Your task is to copy each line of the material that includes "products".

Task input Start Marker

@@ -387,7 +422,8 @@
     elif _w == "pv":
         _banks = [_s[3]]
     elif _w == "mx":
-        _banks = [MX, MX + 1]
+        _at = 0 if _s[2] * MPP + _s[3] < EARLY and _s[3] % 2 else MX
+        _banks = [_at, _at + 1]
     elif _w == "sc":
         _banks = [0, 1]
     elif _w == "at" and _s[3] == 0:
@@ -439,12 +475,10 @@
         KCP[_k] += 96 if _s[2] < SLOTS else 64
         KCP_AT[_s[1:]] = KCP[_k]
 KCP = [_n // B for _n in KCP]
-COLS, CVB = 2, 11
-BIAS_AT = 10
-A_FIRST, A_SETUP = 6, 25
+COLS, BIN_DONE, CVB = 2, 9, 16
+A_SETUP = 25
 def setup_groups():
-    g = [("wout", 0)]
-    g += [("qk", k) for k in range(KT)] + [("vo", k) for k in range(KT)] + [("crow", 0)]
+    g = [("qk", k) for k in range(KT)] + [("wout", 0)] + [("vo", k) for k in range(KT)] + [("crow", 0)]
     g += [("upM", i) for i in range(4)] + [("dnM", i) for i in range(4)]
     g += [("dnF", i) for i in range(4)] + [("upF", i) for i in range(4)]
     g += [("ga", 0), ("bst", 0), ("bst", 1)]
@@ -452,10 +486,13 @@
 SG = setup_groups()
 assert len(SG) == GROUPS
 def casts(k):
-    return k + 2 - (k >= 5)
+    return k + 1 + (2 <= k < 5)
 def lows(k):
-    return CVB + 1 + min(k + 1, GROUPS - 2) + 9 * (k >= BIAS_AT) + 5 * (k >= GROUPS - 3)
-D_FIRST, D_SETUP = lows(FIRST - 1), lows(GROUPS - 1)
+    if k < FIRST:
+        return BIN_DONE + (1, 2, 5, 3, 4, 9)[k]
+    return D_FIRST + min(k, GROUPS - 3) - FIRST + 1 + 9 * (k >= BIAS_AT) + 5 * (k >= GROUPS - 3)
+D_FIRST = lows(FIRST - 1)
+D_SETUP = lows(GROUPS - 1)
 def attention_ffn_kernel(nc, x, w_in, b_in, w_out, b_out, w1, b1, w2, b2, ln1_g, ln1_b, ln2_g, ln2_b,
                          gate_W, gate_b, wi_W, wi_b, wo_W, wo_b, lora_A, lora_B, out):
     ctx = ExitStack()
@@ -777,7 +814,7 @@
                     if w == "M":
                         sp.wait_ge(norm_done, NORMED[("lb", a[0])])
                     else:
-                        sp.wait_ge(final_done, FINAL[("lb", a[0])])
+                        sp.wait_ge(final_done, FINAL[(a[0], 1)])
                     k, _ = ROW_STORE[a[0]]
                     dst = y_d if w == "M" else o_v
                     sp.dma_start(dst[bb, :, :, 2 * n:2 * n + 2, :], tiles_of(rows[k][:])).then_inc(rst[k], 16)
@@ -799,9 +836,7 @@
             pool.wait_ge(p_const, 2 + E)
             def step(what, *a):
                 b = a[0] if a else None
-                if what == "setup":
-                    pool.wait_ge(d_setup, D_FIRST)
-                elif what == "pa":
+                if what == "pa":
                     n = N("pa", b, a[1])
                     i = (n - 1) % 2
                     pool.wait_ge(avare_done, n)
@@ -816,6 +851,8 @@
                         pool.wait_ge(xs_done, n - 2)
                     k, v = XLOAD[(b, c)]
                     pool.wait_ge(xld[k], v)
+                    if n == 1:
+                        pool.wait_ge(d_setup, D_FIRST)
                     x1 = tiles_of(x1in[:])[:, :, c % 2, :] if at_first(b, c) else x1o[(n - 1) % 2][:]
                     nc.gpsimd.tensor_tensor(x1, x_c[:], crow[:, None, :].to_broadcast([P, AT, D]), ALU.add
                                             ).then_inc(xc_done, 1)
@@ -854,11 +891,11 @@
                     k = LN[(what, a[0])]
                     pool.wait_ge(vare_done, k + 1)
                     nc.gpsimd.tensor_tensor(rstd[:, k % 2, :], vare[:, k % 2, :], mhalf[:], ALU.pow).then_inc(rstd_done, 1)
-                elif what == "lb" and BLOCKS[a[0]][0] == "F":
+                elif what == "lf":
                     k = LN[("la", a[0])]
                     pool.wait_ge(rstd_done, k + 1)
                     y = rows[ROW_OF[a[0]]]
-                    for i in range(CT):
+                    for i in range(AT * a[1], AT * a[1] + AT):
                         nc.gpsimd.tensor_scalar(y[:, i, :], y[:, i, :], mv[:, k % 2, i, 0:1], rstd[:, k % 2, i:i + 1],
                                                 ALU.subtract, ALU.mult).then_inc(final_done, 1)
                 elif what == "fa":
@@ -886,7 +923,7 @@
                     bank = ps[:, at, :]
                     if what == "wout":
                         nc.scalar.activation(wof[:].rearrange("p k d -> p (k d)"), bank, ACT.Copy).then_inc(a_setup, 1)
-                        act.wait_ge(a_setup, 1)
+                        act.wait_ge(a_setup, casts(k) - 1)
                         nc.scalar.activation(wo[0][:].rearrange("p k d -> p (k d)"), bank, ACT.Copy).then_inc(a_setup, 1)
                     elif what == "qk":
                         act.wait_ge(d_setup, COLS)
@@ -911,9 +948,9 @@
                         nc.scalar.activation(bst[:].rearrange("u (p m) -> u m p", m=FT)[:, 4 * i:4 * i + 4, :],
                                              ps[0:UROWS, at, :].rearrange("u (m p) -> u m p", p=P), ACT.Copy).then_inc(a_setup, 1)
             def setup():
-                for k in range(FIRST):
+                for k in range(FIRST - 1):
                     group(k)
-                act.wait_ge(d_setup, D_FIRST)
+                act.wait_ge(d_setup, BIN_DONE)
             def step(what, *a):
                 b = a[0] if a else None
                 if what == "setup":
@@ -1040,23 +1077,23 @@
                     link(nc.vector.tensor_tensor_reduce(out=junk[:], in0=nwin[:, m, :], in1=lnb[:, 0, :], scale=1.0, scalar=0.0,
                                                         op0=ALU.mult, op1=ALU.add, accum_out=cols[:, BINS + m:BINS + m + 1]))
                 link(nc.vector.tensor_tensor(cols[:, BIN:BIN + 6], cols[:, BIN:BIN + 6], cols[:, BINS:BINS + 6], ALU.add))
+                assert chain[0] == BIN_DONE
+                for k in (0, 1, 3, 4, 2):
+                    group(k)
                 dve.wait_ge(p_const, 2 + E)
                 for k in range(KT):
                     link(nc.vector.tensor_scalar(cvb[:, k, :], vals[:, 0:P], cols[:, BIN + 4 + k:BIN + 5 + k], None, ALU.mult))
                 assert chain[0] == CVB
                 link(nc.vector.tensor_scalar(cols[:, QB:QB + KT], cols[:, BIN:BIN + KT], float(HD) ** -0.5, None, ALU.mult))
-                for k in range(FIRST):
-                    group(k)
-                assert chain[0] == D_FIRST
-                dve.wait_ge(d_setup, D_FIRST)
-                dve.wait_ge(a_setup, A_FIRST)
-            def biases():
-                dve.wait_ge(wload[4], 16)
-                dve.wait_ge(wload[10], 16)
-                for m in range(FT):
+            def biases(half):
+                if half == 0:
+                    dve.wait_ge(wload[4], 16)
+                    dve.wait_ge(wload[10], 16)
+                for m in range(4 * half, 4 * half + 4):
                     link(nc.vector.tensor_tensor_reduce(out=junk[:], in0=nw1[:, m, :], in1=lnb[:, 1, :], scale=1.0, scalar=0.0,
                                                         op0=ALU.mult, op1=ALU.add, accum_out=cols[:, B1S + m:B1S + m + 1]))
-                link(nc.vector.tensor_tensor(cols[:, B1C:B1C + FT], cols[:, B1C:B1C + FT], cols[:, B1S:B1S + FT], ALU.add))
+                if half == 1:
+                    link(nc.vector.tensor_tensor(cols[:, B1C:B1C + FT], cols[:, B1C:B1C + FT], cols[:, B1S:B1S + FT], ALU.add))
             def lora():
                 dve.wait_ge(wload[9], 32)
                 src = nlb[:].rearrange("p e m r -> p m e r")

Task input End Marker
Task input Start Marker

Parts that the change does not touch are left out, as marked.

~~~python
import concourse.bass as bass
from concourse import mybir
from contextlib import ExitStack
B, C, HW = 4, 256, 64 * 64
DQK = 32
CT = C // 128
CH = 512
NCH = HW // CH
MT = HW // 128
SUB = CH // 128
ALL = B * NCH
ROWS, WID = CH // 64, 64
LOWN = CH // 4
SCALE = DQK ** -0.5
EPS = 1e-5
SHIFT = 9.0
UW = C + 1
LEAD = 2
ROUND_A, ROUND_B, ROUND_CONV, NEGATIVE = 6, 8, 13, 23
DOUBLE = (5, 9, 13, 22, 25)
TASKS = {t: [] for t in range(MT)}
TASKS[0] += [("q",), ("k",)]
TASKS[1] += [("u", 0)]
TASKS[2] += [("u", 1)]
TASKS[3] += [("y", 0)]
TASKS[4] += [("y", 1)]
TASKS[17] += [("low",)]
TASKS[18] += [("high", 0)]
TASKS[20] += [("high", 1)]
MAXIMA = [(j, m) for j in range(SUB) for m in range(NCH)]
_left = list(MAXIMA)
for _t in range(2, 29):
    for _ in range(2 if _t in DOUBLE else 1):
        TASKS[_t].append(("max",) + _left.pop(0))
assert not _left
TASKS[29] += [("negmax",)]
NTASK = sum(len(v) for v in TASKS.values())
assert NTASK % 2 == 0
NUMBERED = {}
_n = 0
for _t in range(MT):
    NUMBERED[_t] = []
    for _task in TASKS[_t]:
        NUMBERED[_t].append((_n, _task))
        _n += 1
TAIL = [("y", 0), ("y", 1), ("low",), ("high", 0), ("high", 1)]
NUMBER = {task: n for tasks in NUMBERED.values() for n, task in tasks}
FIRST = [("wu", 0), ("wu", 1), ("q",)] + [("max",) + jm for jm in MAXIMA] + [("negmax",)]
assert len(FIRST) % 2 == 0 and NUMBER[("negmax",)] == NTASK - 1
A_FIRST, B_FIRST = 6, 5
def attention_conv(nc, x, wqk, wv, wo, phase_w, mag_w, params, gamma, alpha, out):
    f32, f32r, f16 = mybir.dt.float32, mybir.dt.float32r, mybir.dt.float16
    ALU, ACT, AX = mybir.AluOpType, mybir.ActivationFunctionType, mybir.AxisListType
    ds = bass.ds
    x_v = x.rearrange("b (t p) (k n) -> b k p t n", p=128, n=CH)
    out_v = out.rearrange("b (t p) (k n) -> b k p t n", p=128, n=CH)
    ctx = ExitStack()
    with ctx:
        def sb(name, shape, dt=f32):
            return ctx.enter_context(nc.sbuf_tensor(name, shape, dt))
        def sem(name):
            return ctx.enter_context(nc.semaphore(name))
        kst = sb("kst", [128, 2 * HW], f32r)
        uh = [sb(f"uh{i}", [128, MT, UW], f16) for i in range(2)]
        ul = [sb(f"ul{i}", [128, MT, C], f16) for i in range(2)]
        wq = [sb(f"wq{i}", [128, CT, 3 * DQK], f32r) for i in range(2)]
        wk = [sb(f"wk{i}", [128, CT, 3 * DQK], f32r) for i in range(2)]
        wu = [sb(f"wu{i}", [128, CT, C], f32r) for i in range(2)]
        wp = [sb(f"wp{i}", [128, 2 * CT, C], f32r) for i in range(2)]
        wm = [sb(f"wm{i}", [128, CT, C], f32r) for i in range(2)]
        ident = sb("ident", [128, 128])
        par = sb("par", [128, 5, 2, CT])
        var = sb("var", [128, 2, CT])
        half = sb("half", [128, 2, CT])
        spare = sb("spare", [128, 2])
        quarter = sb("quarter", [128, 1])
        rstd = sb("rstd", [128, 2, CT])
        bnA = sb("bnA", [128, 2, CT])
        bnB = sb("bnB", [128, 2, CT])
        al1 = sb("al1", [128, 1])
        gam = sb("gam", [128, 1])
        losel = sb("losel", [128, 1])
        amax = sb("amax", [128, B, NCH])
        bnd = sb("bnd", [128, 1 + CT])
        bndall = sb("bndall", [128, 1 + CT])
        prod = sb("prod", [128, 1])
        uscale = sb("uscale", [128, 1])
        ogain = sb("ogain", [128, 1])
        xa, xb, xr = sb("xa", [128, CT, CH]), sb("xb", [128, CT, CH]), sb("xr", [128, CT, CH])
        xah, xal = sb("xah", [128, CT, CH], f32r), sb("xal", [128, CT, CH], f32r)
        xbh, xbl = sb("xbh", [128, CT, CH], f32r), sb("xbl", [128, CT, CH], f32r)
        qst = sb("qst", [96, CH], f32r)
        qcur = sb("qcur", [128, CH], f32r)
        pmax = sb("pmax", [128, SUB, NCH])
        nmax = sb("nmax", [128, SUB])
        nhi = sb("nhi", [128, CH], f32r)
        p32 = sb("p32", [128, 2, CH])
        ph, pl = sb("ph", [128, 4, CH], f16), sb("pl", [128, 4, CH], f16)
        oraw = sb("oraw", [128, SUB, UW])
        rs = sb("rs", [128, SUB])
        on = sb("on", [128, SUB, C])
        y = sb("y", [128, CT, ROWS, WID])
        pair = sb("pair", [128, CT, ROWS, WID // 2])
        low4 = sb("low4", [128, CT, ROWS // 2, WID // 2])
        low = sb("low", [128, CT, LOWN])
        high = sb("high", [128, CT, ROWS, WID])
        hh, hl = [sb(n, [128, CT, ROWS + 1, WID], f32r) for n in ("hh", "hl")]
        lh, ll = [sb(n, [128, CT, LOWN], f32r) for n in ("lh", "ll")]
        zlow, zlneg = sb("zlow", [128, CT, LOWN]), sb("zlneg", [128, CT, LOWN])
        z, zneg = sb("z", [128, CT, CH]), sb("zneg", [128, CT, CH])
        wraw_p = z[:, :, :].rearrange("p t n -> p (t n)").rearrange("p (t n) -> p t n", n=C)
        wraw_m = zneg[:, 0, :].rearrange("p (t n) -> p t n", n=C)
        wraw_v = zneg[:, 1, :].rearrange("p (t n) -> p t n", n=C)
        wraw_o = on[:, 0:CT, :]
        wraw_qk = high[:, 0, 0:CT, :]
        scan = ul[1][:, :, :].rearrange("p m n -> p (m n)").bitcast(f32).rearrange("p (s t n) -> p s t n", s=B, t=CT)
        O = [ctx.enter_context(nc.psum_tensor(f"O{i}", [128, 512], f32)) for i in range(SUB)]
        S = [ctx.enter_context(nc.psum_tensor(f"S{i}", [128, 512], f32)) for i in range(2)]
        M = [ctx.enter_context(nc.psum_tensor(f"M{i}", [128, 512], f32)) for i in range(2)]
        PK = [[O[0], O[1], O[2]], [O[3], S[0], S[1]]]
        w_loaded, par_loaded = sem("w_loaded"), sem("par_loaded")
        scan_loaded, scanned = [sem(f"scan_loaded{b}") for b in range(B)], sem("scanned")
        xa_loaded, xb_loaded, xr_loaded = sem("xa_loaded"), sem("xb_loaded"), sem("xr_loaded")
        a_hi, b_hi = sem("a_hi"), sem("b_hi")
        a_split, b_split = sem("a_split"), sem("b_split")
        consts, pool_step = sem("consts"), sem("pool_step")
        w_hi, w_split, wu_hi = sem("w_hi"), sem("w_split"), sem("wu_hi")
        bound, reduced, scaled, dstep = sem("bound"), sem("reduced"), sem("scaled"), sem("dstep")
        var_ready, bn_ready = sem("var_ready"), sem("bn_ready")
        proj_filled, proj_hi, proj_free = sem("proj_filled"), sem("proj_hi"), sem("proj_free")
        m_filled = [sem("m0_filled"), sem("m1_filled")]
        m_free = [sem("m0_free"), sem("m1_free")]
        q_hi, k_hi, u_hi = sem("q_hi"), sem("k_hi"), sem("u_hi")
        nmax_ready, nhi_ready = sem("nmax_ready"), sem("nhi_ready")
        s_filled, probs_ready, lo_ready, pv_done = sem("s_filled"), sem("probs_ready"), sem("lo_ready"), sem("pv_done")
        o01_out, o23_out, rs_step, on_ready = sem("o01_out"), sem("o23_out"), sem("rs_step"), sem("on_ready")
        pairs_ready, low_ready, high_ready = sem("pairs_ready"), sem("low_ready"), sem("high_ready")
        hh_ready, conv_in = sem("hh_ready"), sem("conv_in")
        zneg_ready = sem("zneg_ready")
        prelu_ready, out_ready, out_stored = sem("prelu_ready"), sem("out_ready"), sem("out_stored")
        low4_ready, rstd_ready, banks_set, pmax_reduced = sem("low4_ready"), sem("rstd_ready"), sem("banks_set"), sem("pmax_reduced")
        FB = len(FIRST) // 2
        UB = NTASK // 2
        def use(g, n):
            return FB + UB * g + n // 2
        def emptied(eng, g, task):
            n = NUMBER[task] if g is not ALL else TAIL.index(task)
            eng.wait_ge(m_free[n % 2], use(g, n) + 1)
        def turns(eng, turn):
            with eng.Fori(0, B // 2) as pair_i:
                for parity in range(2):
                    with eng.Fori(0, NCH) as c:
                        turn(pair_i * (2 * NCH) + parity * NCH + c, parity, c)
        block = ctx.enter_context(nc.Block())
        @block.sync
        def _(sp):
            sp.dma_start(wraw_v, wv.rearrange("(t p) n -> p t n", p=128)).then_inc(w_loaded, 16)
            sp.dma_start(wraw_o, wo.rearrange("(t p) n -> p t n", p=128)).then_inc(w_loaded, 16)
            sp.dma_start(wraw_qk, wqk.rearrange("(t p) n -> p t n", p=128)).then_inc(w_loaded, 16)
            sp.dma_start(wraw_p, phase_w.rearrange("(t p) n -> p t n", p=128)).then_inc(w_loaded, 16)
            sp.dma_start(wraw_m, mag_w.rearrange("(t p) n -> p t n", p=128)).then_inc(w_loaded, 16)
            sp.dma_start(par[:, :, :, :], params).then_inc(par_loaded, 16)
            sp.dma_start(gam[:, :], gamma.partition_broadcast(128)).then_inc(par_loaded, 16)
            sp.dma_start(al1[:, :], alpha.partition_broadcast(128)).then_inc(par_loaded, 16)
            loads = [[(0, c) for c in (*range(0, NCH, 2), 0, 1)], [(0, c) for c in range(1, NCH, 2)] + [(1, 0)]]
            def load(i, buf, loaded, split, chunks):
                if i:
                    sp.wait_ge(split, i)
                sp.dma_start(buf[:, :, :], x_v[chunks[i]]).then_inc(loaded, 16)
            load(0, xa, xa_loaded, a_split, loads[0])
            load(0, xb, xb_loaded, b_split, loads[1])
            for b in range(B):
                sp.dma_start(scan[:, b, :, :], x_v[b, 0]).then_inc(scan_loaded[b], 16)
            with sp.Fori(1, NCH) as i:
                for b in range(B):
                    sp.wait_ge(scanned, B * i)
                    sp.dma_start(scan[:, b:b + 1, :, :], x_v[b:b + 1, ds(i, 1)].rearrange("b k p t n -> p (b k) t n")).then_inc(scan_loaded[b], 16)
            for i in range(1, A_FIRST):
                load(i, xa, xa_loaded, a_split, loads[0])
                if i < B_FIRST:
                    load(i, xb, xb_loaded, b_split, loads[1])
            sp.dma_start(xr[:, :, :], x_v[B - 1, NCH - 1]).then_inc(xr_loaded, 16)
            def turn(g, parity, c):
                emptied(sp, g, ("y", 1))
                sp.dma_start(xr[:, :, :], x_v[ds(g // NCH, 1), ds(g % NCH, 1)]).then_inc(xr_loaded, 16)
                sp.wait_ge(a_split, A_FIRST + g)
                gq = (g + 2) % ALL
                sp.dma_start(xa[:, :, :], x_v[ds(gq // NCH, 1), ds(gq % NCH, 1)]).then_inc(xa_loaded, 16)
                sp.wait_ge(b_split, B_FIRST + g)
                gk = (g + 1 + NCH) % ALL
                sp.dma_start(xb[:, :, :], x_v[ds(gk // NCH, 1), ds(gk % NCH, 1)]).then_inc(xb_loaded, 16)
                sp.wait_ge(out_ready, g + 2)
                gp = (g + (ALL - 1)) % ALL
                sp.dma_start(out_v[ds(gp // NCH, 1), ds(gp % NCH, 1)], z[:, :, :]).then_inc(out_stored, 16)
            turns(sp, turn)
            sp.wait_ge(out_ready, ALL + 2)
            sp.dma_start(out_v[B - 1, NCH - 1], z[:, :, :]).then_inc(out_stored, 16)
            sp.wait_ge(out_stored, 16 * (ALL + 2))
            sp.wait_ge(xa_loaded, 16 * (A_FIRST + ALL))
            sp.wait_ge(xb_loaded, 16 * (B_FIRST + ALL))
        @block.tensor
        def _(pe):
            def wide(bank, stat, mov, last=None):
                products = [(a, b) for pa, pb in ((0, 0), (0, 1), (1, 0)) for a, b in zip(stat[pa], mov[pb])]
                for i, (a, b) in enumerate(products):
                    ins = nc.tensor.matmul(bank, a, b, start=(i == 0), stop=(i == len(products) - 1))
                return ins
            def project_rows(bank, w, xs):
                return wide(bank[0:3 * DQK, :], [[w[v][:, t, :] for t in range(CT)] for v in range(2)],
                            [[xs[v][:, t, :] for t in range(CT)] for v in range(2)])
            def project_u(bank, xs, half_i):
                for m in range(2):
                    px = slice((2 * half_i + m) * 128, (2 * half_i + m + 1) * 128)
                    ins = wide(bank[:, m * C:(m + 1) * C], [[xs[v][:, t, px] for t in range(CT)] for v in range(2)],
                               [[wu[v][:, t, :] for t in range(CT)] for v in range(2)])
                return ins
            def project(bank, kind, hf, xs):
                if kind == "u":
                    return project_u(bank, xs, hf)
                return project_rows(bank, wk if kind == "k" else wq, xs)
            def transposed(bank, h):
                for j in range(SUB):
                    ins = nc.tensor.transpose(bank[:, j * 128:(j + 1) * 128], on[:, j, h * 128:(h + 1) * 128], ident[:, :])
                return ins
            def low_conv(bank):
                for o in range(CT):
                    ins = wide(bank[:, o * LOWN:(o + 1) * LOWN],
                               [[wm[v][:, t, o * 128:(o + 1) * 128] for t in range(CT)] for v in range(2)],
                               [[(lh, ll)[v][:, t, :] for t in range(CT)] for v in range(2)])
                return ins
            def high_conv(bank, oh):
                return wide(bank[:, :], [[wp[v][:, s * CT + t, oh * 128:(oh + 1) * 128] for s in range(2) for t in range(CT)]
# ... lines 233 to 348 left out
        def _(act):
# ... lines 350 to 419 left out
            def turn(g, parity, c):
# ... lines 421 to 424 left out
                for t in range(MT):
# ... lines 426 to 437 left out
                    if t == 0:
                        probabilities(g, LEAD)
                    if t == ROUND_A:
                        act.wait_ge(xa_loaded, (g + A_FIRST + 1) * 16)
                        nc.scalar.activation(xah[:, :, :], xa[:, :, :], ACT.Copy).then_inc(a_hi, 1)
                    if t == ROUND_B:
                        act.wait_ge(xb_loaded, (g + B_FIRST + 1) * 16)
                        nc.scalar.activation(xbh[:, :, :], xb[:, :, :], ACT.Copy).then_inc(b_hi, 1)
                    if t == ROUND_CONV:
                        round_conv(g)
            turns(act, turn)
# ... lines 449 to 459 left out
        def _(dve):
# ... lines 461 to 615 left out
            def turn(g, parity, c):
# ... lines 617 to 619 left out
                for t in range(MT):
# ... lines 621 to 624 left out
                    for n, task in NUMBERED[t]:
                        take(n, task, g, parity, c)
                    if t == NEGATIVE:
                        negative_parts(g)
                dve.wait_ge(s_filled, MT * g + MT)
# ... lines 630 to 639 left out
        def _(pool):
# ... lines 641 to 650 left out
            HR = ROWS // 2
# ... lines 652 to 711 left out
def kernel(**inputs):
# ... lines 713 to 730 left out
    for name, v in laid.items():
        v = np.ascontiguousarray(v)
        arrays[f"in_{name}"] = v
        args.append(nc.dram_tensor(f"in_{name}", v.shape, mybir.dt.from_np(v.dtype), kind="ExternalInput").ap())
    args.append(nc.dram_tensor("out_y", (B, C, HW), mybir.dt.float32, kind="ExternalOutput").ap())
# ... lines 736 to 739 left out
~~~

Task input End Marker

Result below —
                products = [(a, b) for pa, pb in ((0, 0), (0, 1), (1, 0)) for a, b in zip(stat[pa], mov[pb])]
                for i, (a, b) in enumerate(products):
                    ins = nc.tensor.matmul(bank, a, b, start=(i == 0), stop=(i == len(products) - 1))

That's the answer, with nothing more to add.